Lawrence Prittipaul

Personal information
- Full name: Lawrence Roland Prittipaul
- Born: 19 October 1979 (age 46) Portsmouth, Hampshire, England
- Batting: Right-handed
- Bowling: Right-arm medium
- Relations: Shivnarine Chanderpaul (cousin)

Domestic team information
- 1998–1999: Hampshire Cricket Board
- 1999–2005: Hampshire (squad no. 10)

Career statistics
| Competition | FC | LA | T20 |
| Matches | 23 | 62 | 13 |
| Runs scored | 975 | 564 | 84 |
| Batting average | 28.67 | 13.11 | 10.50 |
| 100s/50s | 1/4 | 0/1 | 0/0 |
| Top score | 152 | 67 | 35 |
| Balls bowled | 759 | 1,000 | 83 |
| Wickets | 9 | 23 | 2 |
| Bowling average | 49.22 | 38.69 | 54.50 |
| 5 wickets in innings | 0 | 0 | 0 |
| 10 wickets in match | 0 | 0 | 0 |
| Best bowling | 3/17 | 3/11 | 2/17 |
| Catches/stumpings | 18/– | 18/– | 5/– |
- Source: Cricinfo, 12 August 2009

= Lawrence Prittipaul =

English cricketer

Lawrence Roland Prittipaul (born 19 October 1979) is an English former cricketer who played county cricket for Hampshire County Cricket Club between 1999 and 2005.
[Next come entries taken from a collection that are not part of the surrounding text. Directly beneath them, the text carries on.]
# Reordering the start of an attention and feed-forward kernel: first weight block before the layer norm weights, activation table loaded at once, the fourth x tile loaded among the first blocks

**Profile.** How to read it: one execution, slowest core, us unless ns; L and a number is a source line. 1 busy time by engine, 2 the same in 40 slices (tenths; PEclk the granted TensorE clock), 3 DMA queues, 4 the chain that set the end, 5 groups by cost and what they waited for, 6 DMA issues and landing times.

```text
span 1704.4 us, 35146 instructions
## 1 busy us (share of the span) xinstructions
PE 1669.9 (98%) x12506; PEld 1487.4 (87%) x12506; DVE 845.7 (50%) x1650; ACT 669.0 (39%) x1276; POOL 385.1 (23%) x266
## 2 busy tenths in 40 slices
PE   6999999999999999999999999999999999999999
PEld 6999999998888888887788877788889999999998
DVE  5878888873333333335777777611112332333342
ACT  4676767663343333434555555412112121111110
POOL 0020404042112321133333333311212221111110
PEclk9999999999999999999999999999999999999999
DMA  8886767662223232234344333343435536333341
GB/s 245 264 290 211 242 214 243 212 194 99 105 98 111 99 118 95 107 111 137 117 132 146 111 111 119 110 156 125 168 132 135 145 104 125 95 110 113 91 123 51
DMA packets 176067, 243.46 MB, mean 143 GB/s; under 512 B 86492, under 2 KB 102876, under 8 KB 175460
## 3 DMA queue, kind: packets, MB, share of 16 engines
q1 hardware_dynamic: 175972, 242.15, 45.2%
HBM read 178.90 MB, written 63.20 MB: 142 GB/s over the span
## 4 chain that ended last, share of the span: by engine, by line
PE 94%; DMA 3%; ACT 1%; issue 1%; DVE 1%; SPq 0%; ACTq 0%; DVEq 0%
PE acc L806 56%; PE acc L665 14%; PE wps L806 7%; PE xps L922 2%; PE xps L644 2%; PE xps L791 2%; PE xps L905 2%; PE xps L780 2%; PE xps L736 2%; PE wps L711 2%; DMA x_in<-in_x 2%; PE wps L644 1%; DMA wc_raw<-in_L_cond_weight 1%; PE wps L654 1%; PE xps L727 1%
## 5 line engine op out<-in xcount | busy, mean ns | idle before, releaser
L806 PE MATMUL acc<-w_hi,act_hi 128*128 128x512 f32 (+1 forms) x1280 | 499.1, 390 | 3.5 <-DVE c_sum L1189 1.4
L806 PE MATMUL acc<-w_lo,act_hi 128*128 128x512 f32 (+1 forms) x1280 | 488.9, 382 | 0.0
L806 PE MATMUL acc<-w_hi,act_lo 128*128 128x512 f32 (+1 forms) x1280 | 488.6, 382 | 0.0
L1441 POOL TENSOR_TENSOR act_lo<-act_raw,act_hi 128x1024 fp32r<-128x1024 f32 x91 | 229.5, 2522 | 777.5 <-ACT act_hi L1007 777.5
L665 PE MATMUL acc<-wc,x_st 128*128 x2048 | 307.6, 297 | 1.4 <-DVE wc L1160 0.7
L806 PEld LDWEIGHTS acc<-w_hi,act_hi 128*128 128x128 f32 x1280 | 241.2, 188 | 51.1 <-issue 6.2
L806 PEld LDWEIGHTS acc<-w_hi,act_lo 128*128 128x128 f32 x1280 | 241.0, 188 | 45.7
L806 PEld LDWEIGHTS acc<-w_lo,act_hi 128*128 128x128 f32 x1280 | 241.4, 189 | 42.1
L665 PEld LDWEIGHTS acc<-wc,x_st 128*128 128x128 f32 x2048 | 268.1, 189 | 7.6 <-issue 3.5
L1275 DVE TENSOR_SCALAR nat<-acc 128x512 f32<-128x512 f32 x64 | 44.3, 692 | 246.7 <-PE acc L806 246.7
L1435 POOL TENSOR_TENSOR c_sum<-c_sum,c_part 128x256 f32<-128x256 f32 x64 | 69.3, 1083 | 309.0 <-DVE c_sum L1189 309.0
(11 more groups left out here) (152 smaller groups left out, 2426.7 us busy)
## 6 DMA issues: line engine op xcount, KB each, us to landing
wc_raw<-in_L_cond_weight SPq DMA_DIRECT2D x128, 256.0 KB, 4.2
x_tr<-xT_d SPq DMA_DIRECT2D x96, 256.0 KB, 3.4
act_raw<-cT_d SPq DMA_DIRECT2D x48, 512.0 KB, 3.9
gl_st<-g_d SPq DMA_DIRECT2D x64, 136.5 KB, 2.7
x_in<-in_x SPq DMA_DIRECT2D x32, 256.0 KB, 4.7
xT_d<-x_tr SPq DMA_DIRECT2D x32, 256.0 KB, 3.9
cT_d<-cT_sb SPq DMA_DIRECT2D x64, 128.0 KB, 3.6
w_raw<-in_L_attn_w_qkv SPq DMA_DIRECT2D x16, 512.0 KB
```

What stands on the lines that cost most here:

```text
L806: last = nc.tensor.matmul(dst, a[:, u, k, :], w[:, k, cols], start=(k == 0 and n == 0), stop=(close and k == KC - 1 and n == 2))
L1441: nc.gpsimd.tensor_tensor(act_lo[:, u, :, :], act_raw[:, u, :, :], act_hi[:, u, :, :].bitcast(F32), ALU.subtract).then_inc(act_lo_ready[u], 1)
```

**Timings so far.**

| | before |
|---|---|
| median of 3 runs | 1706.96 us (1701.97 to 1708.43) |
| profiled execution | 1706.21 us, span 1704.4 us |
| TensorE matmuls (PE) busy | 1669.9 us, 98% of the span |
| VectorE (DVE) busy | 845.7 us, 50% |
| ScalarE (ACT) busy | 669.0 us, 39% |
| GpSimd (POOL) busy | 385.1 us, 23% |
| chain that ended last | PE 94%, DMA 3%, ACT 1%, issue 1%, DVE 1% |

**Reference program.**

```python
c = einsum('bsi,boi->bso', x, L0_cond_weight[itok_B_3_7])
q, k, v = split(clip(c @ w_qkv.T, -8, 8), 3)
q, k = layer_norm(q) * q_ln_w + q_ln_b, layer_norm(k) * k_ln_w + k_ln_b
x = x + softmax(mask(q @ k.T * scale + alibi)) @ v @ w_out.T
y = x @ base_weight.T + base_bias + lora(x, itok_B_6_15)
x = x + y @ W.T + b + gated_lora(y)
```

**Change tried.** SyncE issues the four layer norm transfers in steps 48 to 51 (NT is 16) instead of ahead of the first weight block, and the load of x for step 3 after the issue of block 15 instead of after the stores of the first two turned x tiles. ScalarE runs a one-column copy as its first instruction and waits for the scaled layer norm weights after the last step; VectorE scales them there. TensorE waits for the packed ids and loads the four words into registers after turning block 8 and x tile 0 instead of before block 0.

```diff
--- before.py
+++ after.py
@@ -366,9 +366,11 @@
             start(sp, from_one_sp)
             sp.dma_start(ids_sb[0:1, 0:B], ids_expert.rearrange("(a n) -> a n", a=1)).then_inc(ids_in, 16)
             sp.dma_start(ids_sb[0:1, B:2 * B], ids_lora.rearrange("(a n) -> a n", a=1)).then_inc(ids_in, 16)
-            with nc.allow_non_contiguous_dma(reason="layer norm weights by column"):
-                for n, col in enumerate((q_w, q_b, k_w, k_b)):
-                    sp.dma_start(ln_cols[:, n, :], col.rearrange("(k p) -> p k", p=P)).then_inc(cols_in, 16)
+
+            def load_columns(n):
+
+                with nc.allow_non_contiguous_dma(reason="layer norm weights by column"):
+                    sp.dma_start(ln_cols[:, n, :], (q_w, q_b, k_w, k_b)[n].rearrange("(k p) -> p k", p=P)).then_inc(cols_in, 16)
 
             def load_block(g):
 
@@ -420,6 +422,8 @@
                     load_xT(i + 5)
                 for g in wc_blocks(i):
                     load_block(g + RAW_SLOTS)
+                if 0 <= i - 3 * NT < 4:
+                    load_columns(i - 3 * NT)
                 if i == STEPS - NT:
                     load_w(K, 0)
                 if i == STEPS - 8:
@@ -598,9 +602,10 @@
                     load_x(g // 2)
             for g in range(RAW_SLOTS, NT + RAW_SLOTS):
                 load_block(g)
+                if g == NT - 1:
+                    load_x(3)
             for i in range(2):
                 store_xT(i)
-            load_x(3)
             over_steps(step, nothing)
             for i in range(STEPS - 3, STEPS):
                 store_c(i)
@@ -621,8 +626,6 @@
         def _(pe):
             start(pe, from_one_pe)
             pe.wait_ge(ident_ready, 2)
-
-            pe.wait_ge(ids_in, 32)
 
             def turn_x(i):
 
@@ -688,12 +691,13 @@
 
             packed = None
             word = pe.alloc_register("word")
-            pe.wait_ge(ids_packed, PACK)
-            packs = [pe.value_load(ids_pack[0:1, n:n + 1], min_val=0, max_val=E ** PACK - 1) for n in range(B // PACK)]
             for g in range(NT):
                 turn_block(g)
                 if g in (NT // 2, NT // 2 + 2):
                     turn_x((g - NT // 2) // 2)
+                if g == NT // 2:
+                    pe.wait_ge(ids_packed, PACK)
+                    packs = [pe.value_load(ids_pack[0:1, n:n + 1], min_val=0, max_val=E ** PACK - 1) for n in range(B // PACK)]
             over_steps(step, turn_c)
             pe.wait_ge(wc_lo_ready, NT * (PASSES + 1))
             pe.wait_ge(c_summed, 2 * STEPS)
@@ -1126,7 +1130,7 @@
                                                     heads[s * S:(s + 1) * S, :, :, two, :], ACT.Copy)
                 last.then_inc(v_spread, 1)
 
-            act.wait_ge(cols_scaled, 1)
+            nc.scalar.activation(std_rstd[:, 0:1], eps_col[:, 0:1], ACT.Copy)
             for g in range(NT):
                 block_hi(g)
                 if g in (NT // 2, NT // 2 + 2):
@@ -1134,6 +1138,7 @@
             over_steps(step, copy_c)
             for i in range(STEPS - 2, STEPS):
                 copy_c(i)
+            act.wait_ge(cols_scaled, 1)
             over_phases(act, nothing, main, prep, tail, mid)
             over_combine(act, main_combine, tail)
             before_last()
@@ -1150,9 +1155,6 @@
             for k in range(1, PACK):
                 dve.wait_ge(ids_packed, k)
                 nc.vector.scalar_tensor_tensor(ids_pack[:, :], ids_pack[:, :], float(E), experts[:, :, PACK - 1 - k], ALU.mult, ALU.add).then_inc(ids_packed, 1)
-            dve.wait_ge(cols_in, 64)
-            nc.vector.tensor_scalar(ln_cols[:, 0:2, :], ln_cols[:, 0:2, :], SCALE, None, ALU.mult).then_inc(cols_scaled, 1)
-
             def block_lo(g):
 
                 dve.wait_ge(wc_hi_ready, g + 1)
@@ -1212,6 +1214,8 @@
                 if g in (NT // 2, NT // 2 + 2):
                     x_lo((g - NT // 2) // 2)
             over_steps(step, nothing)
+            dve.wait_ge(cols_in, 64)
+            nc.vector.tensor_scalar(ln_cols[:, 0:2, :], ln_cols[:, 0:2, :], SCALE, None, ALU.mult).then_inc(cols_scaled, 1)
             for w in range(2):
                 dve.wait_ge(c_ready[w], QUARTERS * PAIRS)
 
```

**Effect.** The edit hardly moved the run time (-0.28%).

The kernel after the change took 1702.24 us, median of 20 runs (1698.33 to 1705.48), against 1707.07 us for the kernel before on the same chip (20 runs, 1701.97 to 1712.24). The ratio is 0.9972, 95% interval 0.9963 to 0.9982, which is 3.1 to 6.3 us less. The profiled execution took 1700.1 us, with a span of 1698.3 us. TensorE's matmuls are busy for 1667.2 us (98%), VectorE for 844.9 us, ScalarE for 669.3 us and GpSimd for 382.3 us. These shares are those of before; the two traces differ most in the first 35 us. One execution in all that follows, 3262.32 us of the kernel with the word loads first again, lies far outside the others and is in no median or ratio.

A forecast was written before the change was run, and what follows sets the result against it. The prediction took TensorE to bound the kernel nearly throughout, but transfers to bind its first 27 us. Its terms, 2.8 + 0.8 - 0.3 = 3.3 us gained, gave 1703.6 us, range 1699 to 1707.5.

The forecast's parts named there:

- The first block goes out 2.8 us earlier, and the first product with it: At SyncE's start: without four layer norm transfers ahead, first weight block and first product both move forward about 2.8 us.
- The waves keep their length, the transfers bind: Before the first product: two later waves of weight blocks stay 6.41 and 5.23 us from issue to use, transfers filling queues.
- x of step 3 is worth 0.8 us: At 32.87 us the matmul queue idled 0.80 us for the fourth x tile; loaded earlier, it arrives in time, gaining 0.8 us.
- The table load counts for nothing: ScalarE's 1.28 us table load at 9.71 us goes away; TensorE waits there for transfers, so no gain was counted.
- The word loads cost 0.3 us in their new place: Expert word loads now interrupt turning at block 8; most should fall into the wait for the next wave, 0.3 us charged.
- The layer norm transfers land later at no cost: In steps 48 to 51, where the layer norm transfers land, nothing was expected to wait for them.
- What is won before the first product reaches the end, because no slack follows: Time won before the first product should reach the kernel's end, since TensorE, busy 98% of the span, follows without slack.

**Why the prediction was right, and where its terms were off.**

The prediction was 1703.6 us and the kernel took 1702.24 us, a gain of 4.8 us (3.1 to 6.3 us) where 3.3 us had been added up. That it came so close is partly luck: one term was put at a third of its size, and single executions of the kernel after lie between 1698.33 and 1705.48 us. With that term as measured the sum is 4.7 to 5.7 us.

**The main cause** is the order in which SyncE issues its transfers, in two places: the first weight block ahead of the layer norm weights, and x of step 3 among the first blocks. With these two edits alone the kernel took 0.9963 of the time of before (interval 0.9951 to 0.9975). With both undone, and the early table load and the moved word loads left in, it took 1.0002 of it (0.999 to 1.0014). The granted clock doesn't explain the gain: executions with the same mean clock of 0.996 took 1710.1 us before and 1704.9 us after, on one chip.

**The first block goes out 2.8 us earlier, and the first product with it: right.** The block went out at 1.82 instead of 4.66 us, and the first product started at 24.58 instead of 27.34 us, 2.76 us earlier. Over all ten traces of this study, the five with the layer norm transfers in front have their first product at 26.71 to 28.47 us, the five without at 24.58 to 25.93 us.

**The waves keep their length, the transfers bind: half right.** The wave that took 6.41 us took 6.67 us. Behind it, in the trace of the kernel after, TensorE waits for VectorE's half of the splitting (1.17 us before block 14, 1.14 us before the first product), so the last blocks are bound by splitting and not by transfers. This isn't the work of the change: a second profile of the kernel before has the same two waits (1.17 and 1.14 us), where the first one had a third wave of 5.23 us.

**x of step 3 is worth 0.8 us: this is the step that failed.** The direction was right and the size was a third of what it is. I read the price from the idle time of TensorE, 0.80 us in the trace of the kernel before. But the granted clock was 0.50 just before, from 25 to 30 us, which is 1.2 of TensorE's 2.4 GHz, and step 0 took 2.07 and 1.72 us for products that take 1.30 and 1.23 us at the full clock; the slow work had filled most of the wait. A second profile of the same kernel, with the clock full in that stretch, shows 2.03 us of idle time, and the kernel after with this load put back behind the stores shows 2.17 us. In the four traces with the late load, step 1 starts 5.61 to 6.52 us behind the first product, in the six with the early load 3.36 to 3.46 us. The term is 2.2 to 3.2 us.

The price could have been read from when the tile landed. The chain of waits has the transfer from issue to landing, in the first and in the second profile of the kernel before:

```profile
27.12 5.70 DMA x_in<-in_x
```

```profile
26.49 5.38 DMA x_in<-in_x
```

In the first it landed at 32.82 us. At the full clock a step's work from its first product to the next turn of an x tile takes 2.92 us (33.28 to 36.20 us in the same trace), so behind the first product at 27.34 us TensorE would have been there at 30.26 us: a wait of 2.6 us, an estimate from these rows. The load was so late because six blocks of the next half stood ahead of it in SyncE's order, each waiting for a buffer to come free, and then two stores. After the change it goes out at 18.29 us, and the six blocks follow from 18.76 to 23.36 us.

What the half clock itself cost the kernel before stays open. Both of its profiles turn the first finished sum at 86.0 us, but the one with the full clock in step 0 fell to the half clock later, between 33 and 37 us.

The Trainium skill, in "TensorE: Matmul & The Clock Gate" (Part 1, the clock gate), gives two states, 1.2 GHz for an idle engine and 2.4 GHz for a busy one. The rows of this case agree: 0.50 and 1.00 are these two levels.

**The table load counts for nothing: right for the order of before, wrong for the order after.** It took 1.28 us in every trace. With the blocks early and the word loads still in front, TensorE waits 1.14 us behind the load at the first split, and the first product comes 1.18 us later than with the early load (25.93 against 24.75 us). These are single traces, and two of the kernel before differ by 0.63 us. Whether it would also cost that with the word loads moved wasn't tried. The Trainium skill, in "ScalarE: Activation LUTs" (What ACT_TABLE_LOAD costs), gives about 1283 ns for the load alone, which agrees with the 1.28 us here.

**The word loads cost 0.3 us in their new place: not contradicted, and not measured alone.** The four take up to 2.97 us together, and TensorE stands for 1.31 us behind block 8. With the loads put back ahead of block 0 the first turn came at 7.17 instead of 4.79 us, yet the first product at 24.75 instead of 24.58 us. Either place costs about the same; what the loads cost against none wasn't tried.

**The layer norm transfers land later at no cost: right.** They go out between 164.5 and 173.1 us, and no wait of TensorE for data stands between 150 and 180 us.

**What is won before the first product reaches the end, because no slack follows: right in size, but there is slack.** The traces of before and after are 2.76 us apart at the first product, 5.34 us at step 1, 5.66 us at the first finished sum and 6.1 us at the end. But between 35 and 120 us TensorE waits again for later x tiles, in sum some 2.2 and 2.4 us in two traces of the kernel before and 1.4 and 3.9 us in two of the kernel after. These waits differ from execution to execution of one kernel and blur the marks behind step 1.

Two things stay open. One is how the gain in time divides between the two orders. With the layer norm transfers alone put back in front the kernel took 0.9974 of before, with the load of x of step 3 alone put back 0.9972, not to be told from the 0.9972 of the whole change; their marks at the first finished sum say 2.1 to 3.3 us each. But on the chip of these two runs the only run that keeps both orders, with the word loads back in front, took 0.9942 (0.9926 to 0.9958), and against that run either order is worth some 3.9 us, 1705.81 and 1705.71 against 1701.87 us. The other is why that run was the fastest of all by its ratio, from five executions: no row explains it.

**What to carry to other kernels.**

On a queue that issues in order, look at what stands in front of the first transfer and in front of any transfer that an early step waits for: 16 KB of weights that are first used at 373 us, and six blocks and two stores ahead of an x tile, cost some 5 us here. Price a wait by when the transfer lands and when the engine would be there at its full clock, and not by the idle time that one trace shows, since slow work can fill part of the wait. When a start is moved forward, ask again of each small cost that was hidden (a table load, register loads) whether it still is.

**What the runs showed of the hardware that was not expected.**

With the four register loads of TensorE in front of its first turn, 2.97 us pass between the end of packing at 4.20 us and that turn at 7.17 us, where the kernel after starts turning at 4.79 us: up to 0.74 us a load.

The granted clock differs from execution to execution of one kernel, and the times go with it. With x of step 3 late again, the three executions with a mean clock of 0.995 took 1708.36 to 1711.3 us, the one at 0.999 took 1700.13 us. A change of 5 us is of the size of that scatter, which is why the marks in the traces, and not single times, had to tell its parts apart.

==Life and cricket career==
Prittipaul was born at Portsmouth in October 1979 to Indo-Guyanese parents. His cousin is the former West Indian batsman Shivnarine Chanderpaul. He was educated in Portsmouth at St John's College. Prittipaul first played representative cricket for the Hampshire Cricket Board (HCB) (Note: The Hampshire Cricket Board (HCB), formed in 1996, is the governing body for recreational cricket in the county of Hampshire. It entered a largely amateur team in the minor counties one-day Knockout Trophy between 1998 and 2002, and took part alongside the first-class and minor counties, and other cricket boards, in the List A domestic one-day competition between 1999 and 2003. The HCB is a separate entity to Hampshire County Cricket Club, which was formed in 1863, and is the professional representative team for the county of Hampshire.) in the MCCA Knockout Trophy in 1998 and 1999, with his List A one-day debut coming for the HCB against Suffolk at Bury St Edmunds in the 1999 NatWest Trophy. Later in the 1999 season, Prittipaul made his senior debut for Hampshire against Worcestershire in the CGU National League. The following season, made his debut in first-class cricket for Hampshire against Kent at Canterbury in the County Championship, with him top-scoring in Hampshire's first innings with 52. Two games later he recorded what would be his only first-class century, making 152 against Derbyshire, which was the last first-class century to be scored at the County Ground prior to its closure at the end of the 2000 season. He also scored the last one-day half century at the ground against Nottinghamshire, in what was Hampshire's final match at the ground.

He scored the first century at the Rose Bowl in a Second Eleven match against Glamorgan in June 2000, though the match carried no status. Like his teammates, Prittipaul struggled to adjust to the new pitches at the Rose Bowl in their early years. As his first-class opportunities became less, Prittipaul was predominantly used by Hampshire in one-day cricket. He made his Twenty20 debut at the Rose Bowl against Essex in the 2003 Twenty20 Cup. By 2005, he was considered a bit part player in the Hampshire team. Nonetheless, he formed an important match-winning partnership with Nic Pothas in a 2005 Twenty20 Cup fixture against Kent, scoring 35 runs off 24 balls in a partnership worth 72 runs for the fifth wicket. He retired from the professional game in 2005, having made 23 first-class, 62 List A, and 13 Twenty20 appearances. In first-class cricket, he scored 975 runs at an average of 28.67, In his 62 one-day matches, 59 of which came for Hampshire, he scored 564 runs with one half century. His 13 Twenty20 matches saw him score 84 runs. Prittipaul had limited returns with his medium pace bowling across all formats.

Following his retirement, he played club cricket for various teams in the Southern Premier Cricket League, and later co-founded Cage Cricket, which was launched in 2011 with the support of Ian Botham. It was exhibited to the Royal Dutch Cricket Association (KNCB) in 2012, who launched the concept in Nijmegen.